[Problem requirements]:
Search the data for the word "PEld" and copy every line that contains it.

[Material for the task]:
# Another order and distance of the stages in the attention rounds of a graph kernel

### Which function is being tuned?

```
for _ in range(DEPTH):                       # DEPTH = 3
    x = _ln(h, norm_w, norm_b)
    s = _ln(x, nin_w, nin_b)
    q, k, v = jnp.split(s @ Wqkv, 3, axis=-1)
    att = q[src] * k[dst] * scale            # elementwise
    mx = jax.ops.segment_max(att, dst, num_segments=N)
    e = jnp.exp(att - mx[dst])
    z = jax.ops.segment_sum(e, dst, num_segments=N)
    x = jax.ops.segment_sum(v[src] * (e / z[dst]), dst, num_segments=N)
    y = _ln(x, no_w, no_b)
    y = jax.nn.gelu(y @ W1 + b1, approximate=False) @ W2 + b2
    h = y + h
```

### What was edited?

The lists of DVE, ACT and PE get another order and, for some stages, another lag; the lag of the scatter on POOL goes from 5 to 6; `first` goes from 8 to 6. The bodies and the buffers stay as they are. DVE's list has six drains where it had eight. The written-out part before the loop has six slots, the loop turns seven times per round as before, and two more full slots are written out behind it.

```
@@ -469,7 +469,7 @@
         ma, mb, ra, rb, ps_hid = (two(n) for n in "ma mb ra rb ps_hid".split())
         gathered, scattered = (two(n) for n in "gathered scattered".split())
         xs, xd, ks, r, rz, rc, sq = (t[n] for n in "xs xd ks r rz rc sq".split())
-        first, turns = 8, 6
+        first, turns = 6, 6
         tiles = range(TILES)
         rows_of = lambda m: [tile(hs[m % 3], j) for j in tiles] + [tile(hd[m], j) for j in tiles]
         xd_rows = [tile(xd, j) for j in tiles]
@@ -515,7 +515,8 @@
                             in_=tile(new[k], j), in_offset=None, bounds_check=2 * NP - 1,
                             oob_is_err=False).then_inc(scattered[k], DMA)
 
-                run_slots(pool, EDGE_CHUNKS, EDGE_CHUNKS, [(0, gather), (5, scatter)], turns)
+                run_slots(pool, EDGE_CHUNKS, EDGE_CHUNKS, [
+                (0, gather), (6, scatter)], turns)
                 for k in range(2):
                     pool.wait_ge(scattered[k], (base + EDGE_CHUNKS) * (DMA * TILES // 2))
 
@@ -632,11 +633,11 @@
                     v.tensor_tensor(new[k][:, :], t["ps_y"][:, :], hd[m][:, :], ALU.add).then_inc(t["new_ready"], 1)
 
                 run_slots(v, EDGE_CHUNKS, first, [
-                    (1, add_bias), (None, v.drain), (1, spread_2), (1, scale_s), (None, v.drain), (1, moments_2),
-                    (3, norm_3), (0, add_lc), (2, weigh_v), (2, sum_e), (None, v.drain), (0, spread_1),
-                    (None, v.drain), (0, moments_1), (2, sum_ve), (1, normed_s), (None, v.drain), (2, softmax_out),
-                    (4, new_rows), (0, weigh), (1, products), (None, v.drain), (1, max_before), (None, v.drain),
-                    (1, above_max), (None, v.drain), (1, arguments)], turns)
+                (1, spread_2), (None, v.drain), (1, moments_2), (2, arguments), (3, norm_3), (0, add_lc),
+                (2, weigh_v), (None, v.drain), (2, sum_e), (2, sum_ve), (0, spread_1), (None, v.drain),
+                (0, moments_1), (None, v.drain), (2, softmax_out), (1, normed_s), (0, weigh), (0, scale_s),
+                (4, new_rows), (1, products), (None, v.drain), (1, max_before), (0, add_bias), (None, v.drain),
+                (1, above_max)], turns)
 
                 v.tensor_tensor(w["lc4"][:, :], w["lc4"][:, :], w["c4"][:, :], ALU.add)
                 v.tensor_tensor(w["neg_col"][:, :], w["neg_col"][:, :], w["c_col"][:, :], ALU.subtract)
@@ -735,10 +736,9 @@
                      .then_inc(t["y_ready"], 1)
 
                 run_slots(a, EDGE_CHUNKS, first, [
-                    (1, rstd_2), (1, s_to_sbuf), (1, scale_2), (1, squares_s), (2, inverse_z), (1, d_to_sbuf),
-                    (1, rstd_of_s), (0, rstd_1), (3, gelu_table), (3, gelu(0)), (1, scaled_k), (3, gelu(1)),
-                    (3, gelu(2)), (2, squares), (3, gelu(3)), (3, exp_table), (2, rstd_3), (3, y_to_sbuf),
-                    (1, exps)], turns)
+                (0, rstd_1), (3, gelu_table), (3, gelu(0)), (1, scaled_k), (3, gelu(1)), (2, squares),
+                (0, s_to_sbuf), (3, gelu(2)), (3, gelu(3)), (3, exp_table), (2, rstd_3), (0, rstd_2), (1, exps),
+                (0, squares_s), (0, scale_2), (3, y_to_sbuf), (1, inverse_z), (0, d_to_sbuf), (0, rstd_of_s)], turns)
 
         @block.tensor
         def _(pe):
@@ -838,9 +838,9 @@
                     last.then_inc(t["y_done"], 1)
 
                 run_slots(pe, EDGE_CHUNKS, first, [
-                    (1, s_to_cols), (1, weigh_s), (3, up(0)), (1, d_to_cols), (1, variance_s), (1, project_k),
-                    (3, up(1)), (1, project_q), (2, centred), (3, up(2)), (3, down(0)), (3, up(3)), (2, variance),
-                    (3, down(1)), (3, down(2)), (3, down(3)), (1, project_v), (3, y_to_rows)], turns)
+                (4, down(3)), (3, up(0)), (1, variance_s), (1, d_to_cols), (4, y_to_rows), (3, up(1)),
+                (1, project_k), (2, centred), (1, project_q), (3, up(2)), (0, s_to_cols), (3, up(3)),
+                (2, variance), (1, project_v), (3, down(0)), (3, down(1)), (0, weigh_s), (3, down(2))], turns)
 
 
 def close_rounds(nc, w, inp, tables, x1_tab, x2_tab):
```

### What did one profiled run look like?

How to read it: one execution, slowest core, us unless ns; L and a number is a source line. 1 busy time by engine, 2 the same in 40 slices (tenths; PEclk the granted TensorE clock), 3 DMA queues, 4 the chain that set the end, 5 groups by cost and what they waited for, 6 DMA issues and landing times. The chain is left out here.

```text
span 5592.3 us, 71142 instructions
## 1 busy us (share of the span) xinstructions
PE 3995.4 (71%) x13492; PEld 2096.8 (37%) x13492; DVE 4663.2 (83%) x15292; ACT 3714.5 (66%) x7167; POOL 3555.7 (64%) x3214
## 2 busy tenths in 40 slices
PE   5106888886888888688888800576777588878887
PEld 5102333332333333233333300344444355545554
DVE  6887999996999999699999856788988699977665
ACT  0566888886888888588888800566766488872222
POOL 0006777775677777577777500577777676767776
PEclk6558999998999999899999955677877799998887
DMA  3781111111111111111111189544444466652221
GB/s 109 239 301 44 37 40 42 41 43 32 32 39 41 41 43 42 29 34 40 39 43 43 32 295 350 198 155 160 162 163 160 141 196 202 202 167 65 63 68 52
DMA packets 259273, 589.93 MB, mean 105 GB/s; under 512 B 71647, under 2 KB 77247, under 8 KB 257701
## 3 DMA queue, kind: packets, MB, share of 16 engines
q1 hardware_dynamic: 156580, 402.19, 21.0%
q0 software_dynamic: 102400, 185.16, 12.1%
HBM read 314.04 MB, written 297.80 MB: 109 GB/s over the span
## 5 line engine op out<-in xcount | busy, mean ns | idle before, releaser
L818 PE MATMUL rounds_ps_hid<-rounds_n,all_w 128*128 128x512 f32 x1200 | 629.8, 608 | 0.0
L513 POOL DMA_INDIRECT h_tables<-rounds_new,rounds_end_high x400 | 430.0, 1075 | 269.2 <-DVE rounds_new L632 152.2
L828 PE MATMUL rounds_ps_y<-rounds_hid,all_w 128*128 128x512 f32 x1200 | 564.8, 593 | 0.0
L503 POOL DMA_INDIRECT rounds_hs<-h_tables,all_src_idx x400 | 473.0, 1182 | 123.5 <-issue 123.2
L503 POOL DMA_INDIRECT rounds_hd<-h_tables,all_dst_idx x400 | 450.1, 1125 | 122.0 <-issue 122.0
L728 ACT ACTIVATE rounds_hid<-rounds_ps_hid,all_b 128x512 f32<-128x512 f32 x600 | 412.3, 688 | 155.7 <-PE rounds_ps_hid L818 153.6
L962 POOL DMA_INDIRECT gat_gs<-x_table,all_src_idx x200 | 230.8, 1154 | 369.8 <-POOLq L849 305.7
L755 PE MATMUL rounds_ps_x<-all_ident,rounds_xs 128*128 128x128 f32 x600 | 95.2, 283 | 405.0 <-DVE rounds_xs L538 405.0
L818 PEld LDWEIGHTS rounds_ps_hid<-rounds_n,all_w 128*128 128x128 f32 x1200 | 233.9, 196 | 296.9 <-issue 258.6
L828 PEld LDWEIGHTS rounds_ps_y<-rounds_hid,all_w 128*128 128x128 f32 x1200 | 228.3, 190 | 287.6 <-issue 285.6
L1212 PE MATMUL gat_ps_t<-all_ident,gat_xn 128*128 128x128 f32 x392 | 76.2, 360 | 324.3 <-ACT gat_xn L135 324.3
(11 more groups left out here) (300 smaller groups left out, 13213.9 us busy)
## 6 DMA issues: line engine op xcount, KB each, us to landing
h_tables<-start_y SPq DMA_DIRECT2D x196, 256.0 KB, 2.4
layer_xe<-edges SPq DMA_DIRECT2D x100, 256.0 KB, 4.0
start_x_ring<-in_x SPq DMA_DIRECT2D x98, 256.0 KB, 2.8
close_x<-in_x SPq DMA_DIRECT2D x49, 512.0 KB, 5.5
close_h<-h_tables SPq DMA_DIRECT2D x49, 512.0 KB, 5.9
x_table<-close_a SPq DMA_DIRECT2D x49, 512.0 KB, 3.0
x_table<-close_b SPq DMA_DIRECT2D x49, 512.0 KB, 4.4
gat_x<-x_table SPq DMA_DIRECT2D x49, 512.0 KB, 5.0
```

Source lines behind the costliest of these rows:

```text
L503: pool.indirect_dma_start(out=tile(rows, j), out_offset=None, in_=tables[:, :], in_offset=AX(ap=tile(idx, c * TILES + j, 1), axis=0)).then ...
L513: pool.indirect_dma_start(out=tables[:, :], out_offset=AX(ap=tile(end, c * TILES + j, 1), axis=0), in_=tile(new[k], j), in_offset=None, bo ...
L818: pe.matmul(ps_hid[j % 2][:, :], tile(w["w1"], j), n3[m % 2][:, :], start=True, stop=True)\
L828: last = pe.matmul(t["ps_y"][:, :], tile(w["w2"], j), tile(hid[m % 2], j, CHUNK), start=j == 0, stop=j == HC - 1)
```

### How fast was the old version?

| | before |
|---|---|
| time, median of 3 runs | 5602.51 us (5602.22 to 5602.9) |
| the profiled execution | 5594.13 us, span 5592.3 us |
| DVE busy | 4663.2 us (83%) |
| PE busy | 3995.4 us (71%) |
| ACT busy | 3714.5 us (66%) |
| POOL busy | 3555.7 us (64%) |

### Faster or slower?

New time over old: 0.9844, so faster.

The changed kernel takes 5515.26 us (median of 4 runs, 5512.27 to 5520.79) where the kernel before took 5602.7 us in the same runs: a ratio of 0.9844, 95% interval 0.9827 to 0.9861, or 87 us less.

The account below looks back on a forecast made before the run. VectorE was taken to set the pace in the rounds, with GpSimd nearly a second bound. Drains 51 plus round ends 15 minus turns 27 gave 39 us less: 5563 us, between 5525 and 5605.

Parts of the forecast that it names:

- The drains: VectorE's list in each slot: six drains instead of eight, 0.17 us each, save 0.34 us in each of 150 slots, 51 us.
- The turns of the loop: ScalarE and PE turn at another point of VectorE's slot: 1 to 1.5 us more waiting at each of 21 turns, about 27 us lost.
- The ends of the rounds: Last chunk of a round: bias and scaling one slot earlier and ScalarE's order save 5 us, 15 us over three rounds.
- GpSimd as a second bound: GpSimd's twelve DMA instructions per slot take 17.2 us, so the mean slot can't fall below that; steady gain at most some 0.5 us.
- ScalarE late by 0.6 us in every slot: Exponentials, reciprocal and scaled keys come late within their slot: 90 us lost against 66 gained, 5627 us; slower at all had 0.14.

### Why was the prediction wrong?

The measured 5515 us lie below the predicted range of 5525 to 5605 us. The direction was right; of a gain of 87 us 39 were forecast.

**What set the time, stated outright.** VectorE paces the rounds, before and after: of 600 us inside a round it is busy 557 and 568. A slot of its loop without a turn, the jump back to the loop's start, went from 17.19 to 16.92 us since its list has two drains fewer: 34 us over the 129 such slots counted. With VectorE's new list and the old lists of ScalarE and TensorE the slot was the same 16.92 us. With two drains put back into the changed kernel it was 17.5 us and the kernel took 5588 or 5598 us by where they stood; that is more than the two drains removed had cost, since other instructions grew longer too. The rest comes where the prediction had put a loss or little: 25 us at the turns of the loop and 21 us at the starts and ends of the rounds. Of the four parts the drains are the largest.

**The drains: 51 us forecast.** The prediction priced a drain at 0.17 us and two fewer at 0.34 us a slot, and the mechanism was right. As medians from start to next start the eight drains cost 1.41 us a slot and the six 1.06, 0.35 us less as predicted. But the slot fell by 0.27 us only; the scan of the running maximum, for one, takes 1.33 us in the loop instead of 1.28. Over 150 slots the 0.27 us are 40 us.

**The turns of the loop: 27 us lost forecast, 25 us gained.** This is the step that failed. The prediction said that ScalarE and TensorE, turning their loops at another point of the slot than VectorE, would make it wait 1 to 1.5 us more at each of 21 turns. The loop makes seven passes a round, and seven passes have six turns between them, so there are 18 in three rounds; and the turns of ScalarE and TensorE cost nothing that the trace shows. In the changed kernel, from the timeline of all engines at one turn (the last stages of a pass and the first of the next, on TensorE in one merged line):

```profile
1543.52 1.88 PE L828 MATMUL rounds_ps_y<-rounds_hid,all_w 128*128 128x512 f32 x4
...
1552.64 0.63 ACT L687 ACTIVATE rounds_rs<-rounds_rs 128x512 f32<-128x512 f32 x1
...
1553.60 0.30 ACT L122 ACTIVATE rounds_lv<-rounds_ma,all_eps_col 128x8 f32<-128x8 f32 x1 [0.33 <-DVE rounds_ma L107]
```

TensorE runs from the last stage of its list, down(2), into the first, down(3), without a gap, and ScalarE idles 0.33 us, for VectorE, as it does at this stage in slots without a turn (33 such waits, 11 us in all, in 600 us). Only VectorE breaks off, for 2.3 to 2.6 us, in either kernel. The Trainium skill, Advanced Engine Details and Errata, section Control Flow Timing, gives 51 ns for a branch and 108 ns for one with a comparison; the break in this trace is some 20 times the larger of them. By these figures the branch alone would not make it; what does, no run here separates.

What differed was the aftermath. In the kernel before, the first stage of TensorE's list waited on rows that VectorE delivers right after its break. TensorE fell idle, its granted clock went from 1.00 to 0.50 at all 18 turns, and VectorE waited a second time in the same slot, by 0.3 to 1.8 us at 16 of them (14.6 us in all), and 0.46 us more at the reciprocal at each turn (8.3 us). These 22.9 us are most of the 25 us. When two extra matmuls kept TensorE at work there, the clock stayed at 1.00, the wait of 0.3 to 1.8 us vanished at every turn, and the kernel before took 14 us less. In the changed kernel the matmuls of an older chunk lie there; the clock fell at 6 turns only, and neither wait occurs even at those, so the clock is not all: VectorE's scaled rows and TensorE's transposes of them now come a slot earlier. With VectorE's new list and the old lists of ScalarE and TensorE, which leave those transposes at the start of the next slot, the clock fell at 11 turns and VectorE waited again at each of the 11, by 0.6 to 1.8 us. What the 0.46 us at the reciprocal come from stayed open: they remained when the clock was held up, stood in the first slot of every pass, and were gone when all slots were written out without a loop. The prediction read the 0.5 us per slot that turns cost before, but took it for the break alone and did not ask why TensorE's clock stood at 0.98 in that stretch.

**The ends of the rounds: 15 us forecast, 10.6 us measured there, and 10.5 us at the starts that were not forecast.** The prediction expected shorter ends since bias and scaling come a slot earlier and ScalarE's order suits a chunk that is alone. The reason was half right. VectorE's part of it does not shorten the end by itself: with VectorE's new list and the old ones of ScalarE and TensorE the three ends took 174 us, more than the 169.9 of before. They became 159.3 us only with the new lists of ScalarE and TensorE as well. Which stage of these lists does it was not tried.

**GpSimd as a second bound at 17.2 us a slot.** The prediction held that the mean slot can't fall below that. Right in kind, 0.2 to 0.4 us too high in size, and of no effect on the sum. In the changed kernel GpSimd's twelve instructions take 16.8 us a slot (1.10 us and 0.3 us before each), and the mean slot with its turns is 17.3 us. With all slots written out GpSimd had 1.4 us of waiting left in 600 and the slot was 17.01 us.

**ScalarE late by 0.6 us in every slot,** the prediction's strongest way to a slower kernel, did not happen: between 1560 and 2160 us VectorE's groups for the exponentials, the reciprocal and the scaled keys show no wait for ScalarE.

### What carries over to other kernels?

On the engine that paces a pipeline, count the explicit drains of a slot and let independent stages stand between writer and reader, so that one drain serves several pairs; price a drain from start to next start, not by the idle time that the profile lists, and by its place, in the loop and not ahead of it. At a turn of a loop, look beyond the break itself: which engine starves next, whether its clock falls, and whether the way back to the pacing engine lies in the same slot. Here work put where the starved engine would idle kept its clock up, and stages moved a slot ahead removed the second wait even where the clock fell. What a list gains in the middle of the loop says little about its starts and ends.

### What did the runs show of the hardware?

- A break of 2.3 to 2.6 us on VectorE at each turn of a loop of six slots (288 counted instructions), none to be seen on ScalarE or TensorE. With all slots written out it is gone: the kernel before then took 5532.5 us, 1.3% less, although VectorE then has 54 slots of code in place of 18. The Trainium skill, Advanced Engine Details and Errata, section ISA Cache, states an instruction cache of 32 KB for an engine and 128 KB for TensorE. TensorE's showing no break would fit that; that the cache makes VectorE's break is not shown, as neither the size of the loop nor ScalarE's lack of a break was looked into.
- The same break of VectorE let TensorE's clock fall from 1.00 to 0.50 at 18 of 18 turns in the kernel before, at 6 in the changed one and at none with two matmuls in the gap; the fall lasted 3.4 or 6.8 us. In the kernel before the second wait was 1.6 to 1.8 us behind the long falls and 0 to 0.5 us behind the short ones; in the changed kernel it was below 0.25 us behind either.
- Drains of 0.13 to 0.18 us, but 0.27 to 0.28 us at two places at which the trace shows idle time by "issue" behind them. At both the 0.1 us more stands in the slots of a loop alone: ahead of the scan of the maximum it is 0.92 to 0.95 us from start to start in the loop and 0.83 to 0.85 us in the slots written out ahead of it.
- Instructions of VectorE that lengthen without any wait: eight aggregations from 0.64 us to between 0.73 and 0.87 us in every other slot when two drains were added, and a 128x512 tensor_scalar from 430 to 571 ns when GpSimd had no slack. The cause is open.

* * *

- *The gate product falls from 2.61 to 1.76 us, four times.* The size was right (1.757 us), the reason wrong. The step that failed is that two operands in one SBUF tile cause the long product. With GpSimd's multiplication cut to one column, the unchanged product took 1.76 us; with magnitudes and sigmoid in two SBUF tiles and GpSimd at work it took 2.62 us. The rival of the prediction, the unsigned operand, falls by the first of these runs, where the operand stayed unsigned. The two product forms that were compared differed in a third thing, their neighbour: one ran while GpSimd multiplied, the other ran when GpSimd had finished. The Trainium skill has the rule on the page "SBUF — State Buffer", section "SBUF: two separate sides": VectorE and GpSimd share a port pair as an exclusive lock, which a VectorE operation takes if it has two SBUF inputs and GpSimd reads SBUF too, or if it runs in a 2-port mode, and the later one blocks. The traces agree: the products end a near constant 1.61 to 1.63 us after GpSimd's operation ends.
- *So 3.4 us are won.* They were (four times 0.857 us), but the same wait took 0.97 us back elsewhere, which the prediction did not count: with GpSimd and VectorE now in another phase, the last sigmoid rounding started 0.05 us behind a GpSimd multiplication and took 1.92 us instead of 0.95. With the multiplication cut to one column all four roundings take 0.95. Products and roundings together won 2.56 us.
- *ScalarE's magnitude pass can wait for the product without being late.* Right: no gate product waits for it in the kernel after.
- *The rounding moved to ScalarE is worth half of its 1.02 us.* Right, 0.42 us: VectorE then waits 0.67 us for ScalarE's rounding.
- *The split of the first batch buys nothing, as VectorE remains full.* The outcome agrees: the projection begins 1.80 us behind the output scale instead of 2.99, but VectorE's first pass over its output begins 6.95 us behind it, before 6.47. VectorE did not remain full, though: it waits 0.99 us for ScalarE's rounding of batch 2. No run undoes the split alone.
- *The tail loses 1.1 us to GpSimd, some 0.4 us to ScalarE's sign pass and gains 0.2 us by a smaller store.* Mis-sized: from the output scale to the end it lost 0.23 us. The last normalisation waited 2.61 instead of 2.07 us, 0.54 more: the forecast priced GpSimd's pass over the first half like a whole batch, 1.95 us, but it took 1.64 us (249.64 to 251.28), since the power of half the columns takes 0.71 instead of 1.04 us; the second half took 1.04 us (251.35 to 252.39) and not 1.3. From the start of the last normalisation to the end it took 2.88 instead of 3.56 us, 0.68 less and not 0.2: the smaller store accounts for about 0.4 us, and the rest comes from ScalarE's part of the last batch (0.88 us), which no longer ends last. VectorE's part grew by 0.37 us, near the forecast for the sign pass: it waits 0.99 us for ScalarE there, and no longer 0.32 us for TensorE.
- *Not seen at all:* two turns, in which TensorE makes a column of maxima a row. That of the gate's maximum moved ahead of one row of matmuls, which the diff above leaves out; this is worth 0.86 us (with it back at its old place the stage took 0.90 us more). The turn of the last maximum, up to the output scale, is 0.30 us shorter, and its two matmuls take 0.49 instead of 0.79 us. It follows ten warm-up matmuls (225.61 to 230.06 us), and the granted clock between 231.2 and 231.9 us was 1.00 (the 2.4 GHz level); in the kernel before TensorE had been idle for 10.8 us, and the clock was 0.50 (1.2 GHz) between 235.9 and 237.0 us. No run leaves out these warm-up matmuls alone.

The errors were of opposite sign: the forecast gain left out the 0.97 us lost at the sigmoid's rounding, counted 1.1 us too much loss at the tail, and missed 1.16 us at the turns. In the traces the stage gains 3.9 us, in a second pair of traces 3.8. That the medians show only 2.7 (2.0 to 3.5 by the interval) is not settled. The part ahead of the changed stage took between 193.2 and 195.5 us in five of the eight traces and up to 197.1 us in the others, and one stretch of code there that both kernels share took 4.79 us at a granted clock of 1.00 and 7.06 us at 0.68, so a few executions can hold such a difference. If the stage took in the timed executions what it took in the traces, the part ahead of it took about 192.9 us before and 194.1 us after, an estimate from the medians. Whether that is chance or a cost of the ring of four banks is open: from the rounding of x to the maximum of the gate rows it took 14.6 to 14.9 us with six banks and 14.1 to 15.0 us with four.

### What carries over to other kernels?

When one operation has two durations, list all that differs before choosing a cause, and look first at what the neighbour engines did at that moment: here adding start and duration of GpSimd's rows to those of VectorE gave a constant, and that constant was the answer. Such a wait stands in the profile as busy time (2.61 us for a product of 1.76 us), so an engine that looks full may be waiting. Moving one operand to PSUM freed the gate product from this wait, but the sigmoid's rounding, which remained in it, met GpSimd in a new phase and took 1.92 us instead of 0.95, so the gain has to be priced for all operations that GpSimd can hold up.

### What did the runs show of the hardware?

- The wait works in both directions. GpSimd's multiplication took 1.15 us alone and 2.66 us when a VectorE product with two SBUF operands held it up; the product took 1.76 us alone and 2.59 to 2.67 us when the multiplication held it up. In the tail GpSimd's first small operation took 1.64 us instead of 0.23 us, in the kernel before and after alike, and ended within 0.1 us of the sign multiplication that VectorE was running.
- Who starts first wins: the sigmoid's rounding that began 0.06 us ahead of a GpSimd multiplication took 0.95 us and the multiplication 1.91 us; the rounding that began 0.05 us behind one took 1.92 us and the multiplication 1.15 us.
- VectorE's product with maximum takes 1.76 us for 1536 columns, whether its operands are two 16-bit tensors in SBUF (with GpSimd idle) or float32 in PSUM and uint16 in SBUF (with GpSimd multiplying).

[Task result]:
PE 3995.4 (71%) x13492; PEld 2096.8 (37%) x13492; DVE 4663.2 (83%) x15292; ACT 3714.5 (66%) x7167; POOL 3555.7 (64%) x3214
PEld 5102333332333333233333300344444355545554
L818 PEld LDWEIGHTS rounds_ps_hid<-rounds_n,all_w 128*128 128x128 f32 x1200 | 233.9, 196 | 296.9 <-issue 258.6
L828 PEld LDWEIGHTS rounds_ps_y<-rounds_hid,all_w 128*128 128x128 f32 x1200 | 228.3, 190 | 287.6 <-issue 285.6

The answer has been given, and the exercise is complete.